What this task involves =
Count up the lines below that include the string "shape" and report the number by itself.

Entries shown =

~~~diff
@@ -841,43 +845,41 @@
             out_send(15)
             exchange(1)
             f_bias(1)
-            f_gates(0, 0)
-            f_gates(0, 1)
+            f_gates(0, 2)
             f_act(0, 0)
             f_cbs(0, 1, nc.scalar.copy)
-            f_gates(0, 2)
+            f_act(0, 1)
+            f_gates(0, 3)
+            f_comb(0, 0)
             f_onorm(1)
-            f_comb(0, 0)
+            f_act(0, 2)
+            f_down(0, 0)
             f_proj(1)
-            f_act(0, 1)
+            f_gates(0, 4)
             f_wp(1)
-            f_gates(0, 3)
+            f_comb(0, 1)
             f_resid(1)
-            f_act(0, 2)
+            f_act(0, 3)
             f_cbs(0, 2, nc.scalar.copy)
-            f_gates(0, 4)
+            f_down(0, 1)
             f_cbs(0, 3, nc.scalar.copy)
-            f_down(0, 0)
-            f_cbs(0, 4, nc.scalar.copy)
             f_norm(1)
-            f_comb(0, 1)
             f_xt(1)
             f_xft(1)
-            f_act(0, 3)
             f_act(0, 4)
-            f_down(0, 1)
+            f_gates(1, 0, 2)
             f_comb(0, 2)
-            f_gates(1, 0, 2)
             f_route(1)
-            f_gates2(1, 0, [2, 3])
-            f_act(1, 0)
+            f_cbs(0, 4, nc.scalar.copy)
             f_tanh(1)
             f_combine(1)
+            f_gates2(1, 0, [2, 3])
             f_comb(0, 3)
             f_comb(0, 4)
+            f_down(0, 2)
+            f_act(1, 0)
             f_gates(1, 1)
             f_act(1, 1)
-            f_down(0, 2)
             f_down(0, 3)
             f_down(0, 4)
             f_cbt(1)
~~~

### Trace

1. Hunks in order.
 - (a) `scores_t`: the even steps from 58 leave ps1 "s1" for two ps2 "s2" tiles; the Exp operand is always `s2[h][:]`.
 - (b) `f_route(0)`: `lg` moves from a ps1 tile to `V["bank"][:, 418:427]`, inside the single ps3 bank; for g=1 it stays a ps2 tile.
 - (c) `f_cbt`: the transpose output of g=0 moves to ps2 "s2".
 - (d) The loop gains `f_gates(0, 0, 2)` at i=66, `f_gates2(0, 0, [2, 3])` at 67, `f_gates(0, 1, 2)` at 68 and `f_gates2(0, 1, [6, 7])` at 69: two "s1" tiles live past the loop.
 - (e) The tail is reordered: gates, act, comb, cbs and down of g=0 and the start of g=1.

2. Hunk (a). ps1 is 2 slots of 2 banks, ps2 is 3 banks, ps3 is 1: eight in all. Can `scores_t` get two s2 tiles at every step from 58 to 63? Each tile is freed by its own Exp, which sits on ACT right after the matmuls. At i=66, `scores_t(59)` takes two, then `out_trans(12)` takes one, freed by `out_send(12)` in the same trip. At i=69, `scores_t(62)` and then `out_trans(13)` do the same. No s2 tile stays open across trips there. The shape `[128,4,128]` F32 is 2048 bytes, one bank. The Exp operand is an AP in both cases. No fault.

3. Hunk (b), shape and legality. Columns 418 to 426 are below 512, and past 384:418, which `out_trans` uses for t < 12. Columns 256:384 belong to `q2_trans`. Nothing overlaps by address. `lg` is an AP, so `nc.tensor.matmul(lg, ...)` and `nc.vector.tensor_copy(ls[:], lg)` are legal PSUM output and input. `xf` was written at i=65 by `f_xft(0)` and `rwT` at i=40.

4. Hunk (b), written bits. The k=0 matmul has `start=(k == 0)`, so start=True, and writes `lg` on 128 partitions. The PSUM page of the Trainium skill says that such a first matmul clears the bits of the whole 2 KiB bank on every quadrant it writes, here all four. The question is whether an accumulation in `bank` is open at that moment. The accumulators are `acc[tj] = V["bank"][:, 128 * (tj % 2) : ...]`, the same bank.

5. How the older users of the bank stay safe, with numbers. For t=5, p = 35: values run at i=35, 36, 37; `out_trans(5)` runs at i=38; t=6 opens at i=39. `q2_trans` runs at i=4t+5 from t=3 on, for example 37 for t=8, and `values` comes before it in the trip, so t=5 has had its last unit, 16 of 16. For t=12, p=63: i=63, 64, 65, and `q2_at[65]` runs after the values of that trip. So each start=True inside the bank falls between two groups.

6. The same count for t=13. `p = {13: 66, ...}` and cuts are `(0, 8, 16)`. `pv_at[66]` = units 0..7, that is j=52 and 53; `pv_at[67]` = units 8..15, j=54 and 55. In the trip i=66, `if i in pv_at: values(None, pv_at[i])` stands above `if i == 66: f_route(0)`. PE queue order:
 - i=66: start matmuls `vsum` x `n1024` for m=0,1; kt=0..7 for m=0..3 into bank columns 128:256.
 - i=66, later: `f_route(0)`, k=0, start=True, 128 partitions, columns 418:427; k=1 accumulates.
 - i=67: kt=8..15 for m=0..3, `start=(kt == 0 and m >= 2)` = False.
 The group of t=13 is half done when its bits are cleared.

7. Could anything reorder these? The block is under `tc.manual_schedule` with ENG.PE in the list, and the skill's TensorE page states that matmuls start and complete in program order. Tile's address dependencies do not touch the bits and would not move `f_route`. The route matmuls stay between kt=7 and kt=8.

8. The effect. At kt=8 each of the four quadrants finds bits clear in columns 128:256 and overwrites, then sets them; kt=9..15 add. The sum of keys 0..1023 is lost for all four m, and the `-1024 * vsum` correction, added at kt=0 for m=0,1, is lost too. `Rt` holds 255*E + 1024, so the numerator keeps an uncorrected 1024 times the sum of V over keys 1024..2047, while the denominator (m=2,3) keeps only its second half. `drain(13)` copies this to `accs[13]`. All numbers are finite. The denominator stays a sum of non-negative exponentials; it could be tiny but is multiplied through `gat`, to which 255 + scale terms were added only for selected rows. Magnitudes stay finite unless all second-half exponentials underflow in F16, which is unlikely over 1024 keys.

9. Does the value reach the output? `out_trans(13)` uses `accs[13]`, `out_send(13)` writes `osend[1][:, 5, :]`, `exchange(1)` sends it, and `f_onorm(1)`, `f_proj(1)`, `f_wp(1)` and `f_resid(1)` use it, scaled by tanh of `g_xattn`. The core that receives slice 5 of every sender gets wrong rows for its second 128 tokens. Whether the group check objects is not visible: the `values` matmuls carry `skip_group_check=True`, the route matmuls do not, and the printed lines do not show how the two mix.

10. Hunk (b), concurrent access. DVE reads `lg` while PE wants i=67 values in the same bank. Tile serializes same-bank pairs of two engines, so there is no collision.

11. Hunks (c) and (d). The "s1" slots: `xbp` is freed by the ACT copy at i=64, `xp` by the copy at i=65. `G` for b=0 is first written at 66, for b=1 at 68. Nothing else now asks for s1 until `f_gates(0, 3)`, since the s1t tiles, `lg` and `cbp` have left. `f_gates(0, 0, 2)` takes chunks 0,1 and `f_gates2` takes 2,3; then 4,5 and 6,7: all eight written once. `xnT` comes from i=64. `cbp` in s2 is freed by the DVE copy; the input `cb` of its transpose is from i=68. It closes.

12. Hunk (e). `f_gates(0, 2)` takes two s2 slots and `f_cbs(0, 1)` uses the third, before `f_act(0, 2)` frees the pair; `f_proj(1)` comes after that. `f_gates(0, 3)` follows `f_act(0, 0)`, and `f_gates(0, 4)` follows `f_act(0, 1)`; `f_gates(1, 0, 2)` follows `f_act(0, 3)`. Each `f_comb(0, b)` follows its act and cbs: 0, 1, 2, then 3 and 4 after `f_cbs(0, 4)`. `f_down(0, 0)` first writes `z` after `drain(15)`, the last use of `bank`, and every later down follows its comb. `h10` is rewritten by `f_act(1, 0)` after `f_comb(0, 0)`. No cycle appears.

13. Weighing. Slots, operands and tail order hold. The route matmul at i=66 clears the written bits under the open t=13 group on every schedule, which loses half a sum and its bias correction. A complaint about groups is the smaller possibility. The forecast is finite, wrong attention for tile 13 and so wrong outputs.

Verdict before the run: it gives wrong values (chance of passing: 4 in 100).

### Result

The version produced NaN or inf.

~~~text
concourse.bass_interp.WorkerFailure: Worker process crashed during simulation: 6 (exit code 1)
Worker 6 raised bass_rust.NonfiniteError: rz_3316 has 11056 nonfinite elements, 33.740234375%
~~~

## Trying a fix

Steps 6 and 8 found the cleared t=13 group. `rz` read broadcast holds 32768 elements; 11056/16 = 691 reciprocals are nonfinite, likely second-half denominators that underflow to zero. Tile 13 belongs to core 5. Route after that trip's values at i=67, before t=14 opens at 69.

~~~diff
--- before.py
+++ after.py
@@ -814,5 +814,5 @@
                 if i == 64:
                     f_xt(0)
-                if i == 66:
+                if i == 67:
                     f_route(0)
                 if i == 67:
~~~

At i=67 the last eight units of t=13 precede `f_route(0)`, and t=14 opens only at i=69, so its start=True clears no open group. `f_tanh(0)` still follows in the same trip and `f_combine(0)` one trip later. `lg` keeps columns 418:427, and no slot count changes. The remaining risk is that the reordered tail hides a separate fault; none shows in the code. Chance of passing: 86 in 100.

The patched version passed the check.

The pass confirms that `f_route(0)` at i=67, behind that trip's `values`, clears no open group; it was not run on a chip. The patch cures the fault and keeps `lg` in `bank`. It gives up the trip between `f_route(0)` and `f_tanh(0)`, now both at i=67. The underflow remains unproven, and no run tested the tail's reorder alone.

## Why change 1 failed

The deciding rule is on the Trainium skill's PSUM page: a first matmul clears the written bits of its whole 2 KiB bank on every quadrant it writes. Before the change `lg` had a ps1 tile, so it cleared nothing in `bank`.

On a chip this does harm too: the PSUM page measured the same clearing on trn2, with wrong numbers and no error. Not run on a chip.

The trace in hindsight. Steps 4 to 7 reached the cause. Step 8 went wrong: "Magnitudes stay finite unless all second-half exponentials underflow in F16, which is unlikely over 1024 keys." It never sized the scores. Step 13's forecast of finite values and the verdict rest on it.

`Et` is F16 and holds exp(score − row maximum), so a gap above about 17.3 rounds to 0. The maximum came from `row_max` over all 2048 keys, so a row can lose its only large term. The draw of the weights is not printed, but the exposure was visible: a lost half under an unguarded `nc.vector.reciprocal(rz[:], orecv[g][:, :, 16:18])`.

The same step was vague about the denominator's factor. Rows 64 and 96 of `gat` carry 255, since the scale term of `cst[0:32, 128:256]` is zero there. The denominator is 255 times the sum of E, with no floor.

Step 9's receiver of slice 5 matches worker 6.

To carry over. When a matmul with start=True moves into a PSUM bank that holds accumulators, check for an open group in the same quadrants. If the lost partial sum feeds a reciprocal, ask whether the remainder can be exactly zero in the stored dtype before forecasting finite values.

Result of the exercise =
2